Cada 15 de septiembre, el camino que conduce hasta el Calvario de Alcorisa cambia su fisonomía. Los estandartes vuelven a salir a la calle, aparecen los trajes regionales y la música tradicional acompaña a una comitiva que convierte la subida al monte en uno de los momentos más reconocibles de las fiestas de la localidad.
Así volvió a ocurrir este 2026. Vecinos y participantes recorrieron el camino hasta la ermita en una jornada en la que estuvieron presentes la Comparsa de Gigantes y Cabezudos, los Dulzaineros de Alcorisa, representantes municipales y las Majas. Este año, además, la Comisión de Fiestas había llamado a participar a mujeres que habían ostentado este papel en distintas épocas, lo que reunió a antiguas Majas junto a las representantes actuales.
La celebración forma parte de las Fiestas Mayores de Alcorisa, dedicadas a la Exaltación de la Santa Cruz y al Señor del Sepulcro Glorioso.
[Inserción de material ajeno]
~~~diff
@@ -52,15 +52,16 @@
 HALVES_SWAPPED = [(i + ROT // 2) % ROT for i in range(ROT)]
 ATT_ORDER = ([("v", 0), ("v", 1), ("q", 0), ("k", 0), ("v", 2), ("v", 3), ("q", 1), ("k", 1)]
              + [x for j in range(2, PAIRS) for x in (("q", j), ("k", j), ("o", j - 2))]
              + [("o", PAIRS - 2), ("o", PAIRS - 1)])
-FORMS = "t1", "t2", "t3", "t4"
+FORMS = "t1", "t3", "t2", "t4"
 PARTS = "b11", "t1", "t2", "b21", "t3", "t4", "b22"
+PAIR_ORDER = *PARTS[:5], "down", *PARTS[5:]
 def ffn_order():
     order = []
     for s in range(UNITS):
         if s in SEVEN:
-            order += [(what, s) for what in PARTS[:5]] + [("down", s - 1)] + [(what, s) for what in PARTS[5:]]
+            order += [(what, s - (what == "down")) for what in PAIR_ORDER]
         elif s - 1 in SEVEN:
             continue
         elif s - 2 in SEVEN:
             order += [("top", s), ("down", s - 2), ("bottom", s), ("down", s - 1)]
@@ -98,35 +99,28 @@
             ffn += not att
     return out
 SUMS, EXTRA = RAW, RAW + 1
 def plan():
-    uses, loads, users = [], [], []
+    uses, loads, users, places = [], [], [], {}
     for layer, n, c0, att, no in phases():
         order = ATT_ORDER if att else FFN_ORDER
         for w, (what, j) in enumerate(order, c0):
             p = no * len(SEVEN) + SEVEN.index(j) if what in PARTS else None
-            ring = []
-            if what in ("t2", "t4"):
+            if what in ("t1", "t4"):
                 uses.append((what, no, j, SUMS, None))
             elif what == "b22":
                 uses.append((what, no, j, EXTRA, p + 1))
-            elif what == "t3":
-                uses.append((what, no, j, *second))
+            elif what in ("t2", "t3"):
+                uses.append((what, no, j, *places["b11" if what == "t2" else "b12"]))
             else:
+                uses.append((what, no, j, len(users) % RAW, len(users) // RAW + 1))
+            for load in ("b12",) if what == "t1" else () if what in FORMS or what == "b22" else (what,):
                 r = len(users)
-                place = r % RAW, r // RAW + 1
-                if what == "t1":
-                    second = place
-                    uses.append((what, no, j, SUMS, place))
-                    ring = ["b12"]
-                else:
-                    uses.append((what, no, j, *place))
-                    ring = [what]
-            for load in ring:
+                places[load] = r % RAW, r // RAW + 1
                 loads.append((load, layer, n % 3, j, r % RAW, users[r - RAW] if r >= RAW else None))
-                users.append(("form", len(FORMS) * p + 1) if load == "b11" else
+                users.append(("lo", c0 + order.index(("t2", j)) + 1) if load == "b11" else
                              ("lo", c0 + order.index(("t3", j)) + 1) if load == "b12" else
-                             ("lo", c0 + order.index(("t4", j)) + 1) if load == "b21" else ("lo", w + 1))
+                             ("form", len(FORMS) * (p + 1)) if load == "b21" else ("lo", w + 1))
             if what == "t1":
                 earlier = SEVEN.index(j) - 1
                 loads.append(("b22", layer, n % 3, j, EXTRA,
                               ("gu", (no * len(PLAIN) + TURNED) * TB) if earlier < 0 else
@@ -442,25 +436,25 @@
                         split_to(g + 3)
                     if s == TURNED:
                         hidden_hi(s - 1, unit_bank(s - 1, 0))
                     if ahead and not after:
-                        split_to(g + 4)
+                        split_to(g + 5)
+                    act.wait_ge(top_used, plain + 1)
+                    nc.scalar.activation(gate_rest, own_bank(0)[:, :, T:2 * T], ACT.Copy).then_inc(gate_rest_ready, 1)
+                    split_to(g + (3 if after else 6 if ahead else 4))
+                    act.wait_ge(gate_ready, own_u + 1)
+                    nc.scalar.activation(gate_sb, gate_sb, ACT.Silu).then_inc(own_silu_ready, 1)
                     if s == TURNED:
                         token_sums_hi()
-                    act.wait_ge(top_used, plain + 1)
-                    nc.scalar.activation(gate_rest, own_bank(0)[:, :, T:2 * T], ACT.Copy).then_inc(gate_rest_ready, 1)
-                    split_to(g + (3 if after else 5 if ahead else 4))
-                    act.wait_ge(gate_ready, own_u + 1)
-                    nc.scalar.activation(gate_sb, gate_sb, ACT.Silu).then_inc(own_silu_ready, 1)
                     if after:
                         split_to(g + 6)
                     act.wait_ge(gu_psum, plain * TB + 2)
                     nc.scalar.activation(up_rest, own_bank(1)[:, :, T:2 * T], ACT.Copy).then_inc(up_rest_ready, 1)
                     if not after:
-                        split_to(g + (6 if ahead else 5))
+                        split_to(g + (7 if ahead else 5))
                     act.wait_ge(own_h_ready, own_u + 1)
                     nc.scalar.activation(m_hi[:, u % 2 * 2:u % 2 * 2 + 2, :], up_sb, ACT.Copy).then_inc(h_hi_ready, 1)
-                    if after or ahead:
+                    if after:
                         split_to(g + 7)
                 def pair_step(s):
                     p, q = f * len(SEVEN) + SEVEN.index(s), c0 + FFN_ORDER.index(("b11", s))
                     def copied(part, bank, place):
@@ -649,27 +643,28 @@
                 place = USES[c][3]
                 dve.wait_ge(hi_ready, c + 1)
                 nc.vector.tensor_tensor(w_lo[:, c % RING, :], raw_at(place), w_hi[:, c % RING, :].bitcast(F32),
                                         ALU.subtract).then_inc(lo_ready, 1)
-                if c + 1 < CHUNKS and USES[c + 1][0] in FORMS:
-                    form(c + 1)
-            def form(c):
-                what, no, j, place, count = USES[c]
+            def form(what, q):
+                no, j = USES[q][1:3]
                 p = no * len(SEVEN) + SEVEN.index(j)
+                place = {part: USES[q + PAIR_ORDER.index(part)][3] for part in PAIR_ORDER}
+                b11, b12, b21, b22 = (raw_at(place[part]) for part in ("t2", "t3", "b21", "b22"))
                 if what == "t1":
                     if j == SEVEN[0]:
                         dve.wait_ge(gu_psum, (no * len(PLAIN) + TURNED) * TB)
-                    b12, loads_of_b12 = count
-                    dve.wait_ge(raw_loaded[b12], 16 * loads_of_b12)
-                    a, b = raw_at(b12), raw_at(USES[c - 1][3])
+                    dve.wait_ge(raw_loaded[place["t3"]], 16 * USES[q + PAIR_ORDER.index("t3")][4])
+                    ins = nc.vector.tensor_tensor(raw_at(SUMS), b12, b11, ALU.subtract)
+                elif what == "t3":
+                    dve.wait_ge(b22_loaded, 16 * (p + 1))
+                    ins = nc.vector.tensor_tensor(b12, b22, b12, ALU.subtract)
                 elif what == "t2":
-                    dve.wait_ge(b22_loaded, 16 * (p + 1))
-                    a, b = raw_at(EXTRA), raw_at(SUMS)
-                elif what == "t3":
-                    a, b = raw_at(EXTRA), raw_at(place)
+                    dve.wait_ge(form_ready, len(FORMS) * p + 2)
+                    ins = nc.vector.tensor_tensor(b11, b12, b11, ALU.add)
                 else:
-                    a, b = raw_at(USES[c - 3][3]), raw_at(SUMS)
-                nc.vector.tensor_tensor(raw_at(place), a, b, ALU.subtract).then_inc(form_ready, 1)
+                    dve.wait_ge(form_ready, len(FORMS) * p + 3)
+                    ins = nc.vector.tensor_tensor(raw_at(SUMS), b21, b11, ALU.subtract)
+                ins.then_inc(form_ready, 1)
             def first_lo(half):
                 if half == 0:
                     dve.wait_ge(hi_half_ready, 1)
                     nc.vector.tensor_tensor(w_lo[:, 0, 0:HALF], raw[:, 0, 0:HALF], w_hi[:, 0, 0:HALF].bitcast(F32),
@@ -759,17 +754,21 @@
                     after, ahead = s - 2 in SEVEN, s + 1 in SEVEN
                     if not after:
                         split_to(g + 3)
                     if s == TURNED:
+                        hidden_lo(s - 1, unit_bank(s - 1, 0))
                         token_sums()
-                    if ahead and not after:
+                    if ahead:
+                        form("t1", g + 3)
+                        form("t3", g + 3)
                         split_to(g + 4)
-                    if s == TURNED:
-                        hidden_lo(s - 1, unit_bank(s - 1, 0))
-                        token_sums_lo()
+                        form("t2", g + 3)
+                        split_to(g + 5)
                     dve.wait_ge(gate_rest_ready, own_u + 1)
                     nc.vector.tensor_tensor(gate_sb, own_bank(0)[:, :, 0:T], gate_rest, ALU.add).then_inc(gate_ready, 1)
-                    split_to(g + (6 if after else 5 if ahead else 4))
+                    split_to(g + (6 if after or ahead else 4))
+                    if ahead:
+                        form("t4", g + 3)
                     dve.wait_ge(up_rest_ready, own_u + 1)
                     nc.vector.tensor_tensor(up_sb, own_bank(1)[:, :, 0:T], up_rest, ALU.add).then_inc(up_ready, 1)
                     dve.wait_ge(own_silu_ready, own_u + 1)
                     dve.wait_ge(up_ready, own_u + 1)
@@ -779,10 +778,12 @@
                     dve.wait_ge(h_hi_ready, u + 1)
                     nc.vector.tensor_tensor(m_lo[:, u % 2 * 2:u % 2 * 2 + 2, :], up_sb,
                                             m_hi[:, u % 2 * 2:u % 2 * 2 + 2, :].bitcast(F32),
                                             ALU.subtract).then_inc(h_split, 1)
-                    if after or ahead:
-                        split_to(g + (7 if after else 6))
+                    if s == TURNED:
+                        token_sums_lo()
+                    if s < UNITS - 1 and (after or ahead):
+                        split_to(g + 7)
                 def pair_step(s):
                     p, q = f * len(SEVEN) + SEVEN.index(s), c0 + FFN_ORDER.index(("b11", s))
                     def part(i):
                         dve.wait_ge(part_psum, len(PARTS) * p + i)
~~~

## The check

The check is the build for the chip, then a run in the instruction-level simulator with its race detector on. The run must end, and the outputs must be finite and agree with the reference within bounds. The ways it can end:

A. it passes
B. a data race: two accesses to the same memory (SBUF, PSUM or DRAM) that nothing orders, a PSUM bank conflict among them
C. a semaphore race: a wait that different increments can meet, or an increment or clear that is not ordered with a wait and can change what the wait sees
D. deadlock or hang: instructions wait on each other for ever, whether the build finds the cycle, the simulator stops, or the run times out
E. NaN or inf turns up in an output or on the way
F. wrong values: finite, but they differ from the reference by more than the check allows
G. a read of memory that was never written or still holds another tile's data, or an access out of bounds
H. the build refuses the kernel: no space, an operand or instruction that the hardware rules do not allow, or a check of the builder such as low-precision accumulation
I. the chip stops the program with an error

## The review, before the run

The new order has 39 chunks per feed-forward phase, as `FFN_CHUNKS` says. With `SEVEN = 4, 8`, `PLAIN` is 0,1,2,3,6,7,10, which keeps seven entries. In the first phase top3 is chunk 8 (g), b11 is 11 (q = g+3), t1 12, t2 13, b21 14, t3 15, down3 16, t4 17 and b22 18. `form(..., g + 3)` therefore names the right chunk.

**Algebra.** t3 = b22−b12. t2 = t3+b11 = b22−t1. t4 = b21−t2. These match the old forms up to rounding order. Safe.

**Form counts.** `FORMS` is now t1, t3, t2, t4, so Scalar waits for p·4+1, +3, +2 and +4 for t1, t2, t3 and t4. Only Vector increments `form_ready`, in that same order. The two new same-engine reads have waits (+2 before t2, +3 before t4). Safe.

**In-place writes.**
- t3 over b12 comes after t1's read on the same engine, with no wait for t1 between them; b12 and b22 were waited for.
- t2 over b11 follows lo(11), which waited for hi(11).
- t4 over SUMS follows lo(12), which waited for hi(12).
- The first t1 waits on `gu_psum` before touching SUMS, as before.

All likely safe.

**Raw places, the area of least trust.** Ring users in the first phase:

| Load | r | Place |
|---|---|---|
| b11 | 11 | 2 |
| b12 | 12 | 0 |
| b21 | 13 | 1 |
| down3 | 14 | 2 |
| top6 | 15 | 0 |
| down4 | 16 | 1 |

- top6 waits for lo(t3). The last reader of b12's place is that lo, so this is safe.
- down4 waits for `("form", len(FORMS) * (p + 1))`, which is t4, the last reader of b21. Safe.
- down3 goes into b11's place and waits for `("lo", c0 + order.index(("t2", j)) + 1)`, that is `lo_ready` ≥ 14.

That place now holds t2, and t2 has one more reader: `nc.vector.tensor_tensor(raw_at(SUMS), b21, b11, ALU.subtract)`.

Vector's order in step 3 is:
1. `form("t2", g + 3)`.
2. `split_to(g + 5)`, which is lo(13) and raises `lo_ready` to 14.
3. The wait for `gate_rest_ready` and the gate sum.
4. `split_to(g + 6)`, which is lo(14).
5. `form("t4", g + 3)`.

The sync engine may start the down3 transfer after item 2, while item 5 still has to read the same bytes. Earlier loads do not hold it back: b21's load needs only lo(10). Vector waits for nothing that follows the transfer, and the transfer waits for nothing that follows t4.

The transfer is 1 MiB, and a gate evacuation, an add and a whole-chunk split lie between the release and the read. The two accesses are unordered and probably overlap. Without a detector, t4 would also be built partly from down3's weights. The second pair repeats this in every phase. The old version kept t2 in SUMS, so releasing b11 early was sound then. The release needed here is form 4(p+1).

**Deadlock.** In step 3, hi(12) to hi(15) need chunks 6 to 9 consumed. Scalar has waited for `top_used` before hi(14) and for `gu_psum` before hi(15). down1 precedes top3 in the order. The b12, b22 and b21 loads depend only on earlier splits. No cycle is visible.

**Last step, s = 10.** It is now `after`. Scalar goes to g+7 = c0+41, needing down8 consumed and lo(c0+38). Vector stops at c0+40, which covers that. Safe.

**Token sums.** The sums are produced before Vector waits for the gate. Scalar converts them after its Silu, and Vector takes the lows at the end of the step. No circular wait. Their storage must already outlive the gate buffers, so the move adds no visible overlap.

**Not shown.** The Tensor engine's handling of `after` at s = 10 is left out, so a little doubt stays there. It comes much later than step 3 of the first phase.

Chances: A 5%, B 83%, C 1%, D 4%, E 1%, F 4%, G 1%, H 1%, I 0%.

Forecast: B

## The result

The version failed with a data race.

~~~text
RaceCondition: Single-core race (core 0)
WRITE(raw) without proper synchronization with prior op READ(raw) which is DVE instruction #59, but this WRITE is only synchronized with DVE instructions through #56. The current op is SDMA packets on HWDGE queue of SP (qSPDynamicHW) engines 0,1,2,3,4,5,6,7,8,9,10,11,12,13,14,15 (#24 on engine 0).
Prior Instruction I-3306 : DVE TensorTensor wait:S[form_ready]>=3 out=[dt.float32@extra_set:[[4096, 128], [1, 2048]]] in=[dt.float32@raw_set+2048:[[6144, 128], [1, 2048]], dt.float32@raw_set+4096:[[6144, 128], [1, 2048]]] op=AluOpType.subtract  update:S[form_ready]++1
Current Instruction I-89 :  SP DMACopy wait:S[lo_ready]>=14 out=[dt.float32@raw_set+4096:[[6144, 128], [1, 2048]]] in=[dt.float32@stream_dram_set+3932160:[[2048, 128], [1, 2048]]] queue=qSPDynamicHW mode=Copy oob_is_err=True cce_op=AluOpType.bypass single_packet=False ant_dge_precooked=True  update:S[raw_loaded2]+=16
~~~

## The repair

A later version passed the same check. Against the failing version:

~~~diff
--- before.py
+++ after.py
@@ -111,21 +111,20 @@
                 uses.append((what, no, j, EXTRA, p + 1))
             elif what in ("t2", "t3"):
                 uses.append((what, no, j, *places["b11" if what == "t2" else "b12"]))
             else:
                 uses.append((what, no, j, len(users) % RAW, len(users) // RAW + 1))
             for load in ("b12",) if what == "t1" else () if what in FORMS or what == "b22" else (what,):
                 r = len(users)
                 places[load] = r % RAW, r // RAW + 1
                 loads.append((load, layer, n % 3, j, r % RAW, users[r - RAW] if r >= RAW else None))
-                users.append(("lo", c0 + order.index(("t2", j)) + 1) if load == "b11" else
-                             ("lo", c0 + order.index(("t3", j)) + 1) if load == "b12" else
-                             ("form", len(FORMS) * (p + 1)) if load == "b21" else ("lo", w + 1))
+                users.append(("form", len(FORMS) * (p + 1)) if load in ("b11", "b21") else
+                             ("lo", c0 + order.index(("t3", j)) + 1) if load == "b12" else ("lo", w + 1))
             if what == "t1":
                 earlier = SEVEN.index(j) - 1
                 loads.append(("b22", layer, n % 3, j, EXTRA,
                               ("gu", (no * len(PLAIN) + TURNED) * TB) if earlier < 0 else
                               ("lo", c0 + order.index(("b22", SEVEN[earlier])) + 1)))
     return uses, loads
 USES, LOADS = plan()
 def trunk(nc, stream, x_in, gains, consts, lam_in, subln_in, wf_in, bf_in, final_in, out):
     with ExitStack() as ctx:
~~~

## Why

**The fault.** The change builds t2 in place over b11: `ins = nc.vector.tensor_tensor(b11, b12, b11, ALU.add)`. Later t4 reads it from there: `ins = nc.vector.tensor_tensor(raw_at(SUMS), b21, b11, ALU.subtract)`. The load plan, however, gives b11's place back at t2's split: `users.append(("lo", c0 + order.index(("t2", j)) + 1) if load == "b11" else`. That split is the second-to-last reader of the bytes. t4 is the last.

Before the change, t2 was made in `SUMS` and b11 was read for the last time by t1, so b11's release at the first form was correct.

El 15 de septiembre constituye tradicionalmente una de sus jornadas de mayor carga simbólica, con la subida en comitiva y la posterior celebración religiosa en el entorno del Calvario.
Una promesa con más de tres siglos de historiaLa costumbre va mucho más atrás que las actuales fiestas patronales. La documentación recogida por el Catálogo Cultural del Bajo Aragón sitúa uno de sus antecedentes fundamentales en 1685, cuando la villa de Alcorisa renovó una antigua promesa de subir en procesión solemne hasta la ermita del Santo Sepulcro. Según esta fuente, aquel voto colectivo se vinculaba al agradecimiento por haber quedado la localidad libre de los efectos de una plaga de langosta.
Con el paso del tiempo, el acto también fue transformándose. Hasta la década de 1970, la procesión llegaba hasta la ermita del Santo Sepulcro y posteriormente trasladaba la imagen del Cristo Yacente hasta la ermita de San Juan. Desde entonces, la celebración religiosa pasó a desarrollarse directamente en la explanada de la ermita del Calvario.
Esa continuidad explica que la subida sea hoy algo más que uno de los actos incluidos en un programa festivo. Estandartes, indumentaria aragonesa, música y participación vecinal han ido convirtiendo la jornada en una expresión colectiva que conecta las fiestas actuales con la memoria de generaciones anteriores.